- We have been contacted by the great-grandson of Charles Lemesle Adams, who has given us more details about Eunice Boys Adams. She died of a disease caught in the soldiers hospital she was working in as a nurse.
- Sidney C. Davies appears to be the following man:
Sidney C. Davies Private 291983 1/7th Bn Black Watch (Royal Highlanders) Regiment.

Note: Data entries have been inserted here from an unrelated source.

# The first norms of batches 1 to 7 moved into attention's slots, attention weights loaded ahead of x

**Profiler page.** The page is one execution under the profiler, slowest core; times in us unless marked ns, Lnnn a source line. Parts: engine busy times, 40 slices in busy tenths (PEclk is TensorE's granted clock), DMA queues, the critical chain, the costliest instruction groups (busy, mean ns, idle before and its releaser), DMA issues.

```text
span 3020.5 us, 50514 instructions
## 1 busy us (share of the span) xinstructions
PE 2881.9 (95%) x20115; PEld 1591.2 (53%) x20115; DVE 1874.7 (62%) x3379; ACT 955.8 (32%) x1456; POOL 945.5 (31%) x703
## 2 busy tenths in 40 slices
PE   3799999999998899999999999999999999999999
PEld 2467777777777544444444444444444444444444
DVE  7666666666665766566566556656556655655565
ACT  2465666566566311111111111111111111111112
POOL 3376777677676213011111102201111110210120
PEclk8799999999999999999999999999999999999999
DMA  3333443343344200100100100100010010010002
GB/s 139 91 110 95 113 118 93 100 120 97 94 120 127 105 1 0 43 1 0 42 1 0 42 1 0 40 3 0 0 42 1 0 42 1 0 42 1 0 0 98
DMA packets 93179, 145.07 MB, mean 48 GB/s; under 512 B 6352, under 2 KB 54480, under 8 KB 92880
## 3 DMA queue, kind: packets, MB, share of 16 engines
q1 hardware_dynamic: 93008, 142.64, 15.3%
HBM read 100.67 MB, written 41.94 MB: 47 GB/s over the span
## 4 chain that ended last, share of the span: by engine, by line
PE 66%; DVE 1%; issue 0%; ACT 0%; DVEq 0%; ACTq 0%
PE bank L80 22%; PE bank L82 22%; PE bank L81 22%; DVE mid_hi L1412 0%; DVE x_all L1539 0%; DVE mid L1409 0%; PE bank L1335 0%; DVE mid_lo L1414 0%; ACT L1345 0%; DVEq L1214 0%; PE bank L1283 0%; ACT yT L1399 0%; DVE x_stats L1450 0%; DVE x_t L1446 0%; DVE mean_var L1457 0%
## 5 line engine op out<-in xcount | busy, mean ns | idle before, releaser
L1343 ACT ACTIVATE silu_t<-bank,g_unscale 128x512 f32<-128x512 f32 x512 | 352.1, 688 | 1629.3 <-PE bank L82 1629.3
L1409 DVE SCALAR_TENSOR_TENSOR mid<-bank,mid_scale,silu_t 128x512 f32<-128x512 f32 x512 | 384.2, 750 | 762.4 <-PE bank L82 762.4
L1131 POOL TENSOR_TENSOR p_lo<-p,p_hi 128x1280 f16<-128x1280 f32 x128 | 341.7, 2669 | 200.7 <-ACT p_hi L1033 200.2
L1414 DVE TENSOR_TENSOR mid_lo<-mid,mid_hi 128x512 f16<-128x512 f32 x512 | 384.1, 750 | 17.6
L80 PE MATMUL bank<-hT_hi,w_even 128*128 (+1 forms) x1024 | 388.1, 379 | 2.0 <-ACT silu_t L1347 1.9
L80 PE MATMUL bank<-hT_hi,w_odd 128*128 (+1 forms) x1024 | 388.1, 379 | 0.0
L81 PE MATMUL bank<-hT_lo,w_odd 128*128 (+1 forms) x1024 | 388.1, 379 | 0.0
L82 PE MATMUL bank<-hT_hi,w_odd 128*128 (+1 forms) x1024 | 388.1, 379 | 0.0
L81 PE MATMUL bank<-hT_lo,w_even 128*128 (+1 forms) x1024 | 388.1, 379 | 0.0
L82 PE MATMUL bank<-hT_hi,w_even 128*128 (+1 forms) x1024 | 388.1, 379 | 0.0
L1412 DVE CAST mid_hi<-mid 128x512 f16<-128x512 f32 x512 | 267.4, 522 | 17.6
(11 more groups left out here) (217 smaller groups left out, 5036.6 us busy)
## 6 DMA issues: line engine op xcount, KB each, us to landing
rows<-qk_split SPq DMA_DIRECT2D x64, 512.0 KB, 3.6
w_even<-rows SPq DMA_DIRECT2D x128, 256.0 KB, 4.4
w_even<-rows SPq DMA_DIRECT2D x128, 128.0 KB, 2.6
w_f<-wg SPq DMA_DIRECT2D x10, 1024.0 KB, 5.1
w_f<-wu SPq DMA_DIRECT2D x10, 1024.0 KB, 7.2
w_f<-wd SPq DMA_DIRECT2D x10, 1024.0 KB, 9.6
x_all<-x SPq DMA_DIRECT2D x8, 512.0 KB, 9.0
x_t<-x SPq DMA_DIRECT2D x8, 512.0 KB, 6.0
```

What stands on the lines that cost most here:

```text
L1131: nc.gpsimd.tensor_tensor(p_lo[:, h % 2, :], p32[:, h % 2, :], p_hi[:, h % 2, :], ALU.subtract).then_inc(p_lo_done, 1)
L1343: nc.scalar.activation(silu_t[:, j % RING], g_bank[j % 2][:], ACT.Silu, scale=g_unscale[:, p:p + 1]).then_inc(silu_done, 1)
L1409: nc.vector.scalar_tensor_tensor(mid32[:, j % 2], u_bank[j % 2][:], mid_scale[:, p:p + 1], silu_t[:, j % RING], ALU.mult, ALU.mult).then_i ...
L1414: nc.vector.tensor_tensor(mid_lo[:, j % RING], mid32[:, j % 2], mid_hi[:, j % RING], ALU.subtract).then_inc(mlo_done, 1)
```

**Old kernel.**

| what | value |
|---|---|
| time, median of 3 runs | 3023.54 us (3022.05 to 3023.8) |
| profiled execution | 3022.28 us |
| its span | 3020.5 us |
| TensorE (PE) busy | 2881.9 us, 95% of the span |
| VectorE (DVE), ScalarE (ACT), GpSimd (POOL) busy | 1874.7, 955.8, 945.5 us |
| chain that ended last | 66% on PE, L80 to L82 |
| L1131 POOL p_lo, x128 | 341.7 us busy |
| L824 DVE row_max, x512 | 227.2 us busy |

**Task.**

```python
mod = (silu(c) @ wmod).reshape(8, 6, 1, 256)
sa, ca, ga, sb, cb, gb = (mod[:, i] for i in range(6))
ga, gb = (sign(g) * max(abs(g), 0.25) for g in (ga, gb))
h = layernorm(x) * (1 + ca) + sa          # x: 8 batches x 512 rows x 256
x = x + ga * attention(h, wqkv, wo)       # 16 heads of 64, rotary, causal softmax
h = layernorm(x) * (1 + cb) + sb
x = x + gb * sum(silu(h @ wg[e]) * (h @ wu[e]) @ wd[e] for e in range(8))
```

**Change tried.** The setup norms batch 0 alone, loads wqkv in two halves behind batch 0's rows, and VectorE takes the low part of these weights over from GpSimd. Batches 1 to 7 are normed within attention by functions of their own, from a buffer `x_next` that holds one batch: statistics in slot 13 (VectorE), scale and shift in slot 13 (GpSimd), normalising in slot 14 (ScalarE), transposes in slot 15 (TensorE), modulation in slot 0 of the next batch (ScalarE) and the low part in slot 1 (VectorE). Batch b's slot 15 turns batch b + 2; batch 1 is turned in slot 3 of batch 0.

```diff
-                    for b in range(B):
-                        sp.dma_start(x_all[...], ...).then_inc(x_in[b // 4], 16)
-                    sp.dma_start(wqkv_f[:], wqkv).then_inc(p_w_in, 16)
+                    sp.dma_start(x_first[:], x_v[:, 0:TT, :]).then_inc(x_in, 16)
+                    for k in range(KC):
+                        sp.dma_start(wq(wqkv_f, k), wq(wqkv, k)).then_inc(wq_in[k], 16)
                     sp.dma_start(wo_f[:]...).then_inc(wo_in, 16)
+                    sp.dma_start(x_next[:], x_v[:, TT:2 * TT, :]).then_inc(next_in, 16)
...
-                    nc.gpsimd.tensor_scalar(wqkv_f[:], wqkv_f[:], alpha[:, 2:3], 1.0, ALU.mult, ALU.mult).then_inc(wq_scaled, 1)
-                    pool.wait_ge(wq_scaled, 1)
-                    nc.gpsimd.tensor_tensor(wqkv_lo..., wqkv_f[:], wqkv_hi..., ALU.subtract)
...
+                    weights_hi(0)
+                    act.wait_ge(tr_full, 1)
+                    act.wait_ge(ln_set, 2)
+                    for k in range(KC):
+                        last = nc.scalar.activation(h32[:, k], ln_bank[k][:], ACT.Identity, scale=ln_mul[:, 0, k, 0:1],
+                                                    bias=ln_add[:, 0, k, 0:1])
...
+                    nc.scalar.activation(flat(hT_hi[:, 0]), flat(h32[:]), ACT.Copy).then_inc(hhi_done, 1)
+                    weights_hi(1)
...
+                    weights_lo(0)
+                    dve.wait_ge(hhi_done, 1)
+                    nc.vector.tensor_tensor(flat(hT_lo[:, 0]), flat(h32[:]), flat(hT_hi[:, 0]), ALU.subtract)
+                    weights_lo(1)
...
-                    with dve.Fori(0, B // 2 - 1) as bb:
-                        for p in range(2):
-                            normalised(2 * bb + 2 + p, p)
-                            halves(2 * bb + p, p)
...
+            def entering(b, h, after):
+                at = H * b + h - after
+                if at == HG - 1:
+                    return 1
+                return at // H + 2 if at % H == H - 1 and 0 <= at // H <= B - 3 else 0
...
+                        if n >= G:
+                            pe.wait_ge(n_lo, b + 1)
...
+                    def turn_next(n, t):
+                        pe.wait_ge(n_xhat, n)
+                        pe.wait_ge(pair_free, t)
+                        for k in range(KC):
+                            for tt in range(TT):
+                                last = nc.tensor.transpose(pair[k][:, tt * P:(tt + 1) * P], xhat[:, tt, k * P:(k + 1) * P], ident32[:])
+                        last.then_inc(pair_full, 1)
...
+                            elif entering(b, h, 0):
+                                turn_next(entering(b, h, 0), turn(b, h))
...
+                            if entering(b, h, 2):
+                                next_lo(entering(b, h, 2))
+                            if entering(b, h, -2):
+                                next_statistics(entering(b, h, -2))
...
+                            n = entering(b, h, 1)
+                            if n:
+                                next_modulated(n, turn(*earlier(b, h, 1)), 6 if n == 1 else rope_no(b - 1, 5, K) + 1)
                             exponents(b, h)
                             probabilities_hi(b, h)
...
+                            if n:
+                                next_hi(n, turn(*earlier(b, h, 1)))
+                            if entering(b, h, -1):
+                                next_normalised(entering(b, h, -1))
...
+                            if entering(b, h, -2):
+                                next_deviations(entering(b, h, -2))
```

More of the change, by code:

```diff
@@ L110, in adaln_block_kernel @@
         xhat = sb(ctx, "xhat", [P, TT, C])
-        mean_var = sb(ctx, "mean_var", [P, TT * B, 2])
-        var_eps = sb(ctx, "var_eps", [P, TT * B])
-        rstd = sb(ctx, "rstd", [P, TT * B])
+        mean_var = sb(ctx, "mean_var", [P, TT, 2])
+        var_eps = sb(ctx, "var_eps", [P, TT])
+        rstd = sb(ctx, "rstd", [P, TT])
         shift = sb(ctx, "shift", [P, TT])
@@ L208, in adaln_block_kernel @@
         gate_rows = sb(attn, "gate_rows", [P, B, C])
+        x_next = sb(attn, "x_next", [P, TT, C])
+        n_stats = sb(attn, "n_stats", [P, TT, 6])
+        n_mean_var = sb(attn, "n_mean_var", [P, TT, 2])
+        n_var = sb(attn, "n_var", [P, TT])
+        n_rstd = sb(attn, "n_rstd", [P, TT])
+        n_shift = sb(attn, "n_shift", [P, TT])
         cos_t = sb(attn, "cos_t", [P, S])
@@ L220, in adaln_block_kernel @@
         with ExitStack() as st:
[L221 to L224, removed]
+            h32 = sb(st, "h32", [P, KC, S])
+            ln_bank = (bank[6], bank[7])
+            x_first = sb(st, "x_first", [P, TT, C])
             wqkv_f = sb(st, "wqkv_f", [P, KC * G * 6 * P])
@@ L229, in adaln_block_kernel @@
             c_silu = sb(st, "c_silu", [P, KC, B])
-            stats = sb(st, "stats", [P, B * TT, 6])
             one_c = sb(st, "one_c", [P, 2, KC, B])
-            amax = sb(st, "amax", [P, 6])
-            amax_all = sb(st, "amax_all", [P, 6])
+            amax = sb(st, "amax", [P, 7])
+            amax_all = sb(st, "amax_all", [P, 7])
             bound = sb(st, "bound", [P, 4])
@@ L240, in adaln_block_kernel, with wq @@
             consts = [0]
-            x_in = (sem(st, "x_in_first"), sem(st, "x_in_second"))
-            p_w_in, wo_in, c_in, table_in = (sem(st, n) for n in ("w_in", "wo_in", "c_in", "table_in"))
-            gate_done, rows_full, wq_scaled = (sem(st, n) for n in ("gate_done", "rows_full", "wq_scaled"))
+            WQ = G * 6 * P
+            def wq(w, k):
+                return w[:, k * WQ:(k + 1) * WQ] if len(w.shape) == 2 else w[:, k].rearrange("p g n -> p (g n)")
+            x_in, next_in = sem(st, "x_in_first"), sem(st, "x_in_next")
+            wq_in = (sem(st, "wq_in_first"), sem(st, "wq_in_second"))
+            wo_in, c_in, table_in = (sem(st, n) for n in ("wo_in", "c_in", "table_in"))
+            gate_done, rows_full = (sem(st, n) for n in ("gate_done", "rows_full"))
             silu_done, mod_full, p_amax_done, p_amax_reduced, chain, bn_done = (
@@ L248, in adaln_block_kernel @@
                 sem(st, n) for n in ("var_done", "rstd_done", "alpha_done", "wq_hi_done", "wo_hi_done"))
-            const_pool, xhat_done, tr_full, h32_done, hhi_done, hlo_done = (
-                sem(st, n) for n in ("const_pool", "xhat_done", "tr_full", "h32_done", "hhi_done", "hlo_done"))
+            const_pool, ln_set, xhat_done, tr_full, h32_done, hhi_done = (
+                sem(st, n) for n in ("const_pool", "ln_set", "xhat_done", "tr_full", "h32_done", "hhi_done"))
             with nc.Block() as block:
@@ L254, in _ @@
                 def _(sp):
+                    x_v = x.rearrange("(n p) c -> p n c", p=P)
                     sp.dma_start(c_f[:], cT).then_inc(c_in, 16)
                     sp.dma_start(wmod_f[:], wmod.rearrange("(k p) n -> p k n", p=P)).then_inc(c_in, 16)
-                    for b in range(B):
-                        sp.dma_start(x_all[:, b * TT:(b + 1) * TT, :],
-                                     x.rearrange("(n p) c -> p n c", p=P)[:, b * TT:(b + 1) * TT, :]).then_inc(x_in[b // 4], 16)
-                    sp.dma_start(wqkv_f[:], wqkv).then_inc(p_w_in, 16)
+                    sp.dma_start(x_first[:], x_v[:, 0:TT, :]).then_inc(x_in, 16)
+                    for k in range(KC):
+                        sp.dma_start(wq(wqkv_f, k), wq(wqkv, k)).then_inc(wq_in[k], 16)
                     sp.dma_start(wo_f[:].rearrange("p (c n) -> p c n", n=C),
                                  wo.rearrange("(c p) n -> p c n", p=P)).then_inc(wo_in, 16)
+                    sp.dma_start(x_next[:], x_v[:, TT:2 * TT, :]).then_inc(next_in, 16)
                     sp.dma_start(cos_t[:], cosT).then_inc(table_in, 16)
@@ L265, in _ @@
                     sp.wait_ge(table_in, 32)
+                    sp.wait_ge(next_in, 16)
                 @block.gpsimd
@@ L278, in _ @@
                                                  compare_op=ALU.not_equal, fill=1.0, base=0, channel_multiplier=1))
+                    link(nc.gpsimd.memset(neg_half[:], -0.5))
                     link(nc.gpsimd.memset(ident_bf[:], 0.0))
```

Born 1888 in Wolverhampton, the son of Thomas and Ellen Davies, their fourth son of five. At the time of the 1911 census Sidney was employed as a varnish maker and was a boarder at Wells Lane, Wednesfield, home of his foreman Roger Manning. Thomas’s mother had passed away in 1903. The 1911 census records that Sidney’s father was living at 115 Powell Street with Sidney’s older brother.
Sidney married Evelyn Jebbett in 1915 and they had a son Harold, born the same year.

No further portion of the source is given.